US 11,714,573 B1
Storage optimization in a distributed object store
Shashank Bhardwaj, Jersey City, NJ (US); Roman Gavrilov, Marlboro, NJ (US); Brian Scott Ross, Woodmere, NY (US); Mehul A. Shah, Saratoga, CA (US); Benjamin Sowell, San Mateo, CA (US); Anthony A. Virtuoso, Hawthorne, NJ (US); and Linan Zheng, Jersey City, NJ (US)
Assigned to Amazon Technologies, Inc., Seattle, WA (US)
Filed by Amazon Technologies, Inc., Seattle, WA (US)
Filed on Mar. 29, 2021, as Appl. No. 17/216,373.
Int. Cl.
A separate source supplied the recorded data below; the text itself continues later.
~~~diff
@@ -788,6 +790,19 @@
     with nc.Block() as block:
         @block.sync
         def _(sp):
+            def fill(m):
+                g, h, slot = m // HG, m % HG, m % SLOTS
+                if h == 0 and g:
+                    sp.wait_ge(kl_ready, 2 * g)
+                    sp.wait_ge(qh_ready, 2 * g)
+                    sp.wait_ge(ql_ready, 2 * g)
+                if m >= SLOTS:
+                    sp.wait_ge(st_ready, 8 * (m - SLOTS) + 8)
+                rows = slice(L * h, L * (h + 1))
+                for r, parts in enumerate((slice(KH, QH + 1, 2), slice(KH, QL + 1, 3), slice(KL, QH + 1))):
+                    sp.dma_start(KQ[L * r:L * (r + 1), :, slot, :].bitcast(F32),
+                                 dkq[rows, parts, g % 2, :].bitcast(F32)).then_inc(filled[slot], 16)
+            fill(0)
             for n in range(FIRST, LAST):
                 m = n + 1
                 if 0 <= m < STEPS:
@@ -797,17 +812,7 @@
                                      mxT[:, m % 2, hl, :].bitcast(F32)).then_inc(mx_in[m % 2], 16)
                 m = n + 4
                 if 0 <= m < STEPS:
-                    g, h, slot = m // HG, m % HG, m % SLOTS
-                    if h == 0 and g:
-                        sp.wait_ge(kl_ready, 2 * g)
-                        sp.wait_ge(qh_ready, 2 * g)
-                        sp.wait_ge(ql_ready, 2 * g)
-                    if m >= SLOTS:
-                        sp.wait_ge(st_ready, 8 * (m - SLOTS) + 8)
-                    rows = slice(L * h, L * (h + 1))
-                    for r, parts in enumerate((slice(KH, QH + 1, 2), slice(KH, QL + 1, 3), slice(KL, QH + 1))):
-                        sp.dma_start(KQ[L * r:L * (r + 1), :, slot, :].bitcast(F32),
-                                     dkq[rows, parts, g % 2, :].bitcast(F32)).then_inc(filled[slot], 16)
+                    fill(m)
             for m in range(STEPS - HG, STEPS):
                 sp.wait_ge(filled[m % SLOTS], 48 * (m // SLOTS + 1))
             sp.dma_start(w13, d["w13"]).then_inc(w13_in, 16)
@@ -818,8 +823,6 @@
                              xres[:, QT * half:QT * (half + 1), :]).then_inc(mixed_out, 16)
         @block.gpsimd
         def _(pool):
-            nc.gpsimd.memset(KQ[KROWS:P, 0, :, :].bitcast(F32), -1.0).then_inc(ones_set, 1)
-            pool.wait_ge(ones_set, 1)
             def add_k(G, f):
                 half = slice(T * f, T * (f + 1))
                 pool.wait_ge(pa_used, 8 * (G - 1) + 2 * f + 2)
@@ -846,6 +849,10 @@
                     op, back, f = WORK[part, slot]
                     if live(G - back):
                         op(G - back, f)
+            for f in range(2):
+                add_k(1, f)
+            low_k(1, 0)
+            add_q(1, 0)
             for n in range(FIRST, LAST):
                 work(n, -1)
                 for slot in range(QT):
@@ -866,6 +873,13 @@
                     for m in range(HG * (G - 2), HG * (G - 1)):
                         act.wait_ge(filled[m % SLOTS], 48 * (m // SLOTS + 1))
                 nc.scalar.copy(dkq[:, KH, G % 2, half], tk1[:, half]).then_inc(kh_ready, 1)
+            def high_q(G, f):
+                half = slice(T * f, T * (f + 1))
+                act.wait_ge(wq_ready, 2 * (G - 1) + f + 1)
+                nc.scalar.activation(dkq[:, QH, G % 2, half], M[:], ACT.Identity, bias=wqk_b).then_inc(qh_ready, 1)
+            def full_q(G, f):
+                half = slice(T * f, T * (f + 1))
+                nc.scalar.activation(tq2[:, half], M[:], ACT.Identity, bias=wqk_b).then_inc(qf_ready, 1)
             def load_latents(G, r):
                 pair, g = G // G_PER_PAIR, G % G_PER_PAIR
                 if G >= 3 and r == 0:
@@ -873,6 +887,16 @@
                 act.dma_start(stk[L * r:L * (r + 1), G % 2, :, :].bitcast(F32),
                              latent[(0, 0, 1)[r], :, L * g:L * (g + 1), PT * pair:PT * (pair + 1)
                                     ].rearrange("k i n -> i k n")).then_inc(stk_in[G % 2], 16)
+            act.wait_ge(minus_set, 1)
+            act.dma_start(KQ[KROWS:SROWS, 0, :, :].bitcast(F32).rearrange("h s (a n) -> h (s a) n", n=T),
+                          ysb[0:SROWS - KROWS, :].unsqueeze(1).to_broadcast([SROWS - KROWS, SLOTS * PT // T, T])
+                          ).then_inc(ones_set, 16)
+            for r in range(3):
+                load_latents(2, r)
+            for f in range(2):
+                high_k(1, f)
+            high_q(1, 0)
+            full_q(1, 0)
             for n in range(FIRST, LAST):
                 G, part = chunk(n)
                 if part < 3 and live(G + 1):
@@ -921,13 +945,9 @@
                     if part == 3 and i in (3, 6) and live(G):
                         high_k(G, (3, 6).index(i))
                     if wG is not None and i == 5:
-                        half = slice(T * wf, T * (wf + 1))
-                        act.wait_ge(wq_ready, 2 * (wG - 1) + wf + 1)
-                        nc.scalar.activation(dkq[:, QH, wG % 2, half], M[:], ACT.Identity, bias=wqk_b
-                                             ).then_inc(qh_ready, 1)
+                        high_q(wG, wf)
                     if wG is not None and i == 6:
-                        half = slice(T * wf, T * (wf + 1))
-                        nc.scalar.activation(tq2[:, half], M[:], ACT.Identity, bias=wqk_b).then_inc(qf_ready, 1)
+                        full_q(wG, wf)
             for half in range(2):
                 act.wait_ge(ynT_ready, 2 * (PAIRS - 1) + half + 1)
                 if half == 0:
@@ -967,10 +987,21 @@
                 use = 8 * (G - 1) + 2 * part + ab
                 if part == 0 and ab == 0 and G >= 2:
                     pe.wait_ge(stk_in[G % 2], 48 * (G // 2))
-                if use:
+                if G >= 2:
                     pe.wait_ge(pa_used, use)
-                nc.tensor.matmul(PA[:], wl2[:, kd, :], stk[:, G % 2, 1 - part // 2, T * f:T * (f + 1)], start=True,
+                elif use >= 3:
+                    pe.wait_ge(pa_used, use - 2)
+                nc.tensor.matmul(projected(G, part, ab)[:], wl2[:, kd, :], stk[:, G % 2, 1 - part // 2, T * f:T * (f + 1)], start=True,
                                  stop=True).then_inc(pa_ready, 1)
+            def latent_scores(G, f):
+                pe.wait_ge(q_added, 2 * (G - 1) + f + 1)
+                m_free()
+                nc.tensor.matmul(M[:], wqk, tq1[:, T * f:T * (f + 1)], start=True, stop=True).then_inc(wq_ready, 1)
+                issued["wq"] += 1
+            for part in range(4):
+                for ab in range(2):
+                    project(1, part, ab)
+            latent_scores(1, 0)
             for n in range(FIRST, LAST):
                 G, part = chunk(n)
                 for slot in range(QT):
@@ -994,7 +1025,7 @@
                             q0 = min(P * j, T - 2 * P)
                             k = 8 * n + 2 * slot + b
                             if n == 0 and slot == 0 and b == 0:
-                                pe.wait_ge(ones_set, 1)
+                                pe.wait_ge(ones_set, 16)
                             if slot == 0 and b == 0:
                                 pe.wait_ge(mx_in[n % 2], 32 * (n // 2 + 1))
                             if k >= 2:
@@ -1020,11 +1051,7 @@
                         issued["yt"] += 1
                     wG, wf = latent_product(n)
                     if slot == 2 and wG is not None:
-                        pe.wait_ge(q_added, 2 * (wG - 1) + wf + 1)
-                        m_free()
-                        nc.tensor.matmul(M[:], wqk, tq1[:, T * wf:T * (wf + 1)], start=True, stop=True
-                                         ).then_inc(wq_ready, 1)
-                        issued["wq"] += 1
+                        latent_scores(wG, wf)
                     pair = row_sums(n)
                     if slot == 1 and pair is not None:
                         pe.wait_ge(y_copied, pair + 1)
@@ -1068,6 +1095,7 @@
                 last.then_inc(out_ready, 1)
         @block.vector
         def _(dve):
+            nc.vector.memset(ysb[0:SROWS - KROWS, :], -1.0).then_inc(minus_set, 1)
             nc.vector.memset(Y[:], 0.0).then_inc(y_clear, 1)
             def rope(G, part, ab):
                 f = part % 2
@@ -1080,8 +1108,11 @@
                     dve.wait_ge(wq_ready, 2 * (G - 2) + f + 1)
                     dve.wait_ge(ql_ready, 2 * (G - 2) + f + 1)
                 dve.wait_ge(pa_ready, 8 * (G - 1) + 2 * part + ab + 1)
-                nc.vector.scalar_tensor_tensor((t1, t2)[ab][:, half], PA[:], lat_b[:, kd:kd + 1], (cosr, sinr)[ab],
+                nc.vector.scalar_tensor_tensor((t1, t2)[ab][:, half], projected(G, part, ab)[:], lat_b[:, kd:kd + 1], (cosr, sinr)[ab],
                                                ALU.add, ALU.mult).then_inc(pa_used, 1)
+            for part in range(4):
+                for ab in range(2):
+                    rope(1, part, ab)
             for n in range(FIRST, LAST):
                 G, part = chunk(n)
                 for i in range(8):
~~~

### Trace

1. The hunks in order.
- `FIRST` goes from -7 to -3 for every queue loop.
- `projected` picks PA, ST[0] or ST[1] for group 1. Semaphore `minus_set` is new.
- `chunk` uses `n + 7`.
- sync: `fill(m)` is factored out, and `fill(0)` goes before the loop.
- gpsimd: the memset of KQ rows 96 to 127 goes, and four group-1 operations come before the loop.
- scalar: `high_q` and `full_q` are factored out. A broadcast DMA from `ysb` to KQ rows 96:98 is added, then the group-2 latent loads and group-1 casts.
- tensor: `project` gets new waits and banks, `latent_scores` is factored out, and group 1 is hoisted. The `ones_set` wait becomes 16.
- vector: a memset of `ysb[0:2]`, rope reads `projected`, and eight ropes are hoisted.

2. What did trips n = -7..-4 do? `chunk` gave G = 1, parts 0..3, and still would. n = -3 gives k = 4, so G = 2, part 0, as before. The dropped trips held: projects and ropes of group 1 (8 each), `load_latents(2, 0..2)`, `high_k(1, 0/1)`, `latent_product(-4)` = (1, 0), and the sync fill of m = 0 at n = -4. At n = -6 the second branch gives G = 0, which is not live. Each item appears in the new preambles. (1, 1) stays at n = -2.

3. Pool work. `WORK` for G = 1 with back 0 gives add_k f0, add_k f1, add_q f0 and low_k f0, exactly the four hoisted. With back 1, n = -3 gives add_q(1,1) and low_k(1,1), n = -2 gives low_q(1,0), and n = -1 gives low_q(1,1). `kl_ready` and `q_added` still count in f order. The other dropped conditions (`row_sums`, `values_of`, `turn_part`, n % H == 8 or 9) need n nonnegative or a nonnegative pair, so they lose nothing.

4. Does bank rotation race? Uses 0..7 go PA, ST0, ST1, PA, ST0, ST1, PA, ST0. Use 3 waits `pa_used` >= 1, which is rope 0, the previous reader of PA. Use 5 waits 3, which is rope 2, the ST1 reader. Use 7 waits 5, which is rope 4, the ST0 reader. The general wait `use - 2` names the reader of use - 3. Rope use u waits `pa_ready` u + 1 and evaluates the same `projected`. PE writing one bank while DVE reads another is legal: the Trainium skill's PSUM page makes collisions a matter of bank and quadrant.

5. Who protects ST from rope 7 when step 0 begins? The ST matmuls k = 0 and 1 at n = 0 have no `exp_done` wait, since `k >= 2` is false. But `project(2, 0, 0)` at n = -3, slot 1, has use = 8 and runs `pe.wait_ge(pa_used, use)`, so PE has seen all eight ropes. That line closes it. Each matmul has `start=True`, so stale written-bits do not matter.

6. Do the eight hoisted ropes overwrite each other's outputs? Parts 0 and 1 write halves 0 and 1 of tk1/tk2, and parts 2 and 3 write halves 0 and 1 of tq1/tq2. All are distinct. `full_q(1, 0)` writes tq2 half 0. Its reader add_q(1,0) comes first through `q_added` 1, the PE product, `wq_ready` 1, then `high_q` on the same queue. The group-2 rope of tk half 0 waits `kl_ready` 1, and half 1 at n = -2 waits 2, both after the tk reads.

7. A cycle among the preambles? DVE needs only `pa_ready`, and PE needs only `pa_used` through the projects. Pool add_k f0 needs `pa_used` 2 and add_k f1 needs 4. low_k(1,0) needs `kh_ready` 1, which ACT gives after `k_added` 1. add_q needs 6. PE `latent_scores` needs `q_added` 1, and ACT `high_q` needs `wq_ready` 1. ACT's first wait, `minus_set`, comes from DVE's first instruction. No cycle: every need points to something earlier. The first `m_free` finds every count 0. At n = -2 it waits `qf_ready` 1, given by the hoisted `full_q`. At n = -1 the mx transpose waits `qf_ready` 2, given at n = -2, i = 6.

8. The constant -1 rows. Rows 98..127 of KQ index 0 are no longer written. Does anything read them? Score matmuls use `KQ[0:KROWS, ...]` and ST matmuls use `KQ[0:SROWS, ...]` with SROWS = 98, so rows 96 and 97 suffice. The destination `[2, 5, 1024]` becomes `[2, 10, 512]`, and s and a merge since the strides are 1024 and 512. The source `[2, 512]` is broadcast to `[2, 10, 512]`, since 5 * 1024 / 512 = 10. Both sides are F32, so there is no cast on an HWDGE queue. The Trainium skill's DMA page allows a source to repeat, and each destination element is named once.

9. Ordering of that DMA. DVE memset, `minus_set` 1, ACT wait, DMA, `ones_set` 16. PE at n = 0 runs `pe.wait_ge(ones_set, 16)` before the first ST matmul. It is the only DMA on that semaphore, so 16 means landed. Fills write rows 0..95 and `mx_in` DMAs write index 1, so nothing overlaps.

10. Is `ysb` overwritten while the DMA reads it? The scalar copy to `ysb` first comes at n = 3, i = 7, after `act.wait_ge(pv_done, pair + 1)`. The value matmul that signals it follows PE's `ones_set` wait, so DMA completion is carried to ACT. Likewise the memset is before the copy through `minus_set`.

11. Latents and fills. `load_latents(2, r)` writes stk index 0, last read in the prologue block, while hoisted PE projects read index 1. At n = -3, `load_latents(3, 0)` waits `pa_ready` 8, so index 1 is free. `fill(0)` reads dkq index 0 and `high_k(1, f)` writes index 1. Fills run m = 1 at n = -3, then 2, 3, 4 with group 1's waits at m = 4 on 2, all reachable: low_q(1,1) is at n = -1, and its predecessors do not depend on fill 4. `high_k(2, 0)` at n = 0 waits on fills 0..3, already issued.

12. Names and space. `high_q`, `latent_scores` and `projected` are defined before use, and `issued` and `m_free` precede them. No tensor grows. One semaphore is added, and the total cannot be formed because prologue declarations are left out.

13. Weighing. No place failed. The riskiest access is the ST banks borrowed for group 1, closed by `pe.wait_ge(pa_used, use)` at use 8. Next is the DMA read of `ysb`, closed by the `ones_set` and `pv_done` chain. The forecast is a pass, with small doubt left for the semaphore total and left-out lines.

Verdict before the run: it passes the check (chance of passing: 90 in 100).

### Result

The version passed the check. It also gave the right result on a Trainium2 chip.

G06F 3/06 (2006.01)
CPC G06F 3/0659 (2013.01) [G06F 3/067 (2013.01); G06F 3/0613 (2013.01); G06F 3/0614 (2013.01); G06F 3/0653 (2013.01)] 20 Claims
OG exemplary drawing
 
1. A computer-implemented method comprising:
receiving, at a storage optimization service of a provider network, a message indicating a request to monitor a table for storage optimization, wherein the table is a logical table implemented at least in part using a table index identifying data objects storing records of the table;
receiving, at the storage optimization service from another service of the provider network, one or more messages indicating that a first set of data objects associated with the table have been added or removed, wherein the first set of data objects were or are stored by an object storage service of the provider network;
determining that the table meets one or more optimization criteria;
inserting an entry for the table into a queue of an optimization scheduler of the storage optimization service;
generating a priority score for the table based on determining a benefit that would result from optimizing the table;
updating a priority value of the entry for the table within the queue based on the priority score for the table, wherein the updating is performed asynchronously to the inserting of the entry for the table into the queue;
selecting the entry for the table from the queue based on the priority value of the entry for the table;
obtaining, from the object storage service, a second set of data objects referenced by the table;
performing an optimization involving the second set of data objects, comprising generating a third set of data objects based on the second set of data objects;
transmitting the third set of data objects to be stored by the object storage service; and
causing the table index for the table to be modified, via an atomic transactional update, to reference the third set of data objects.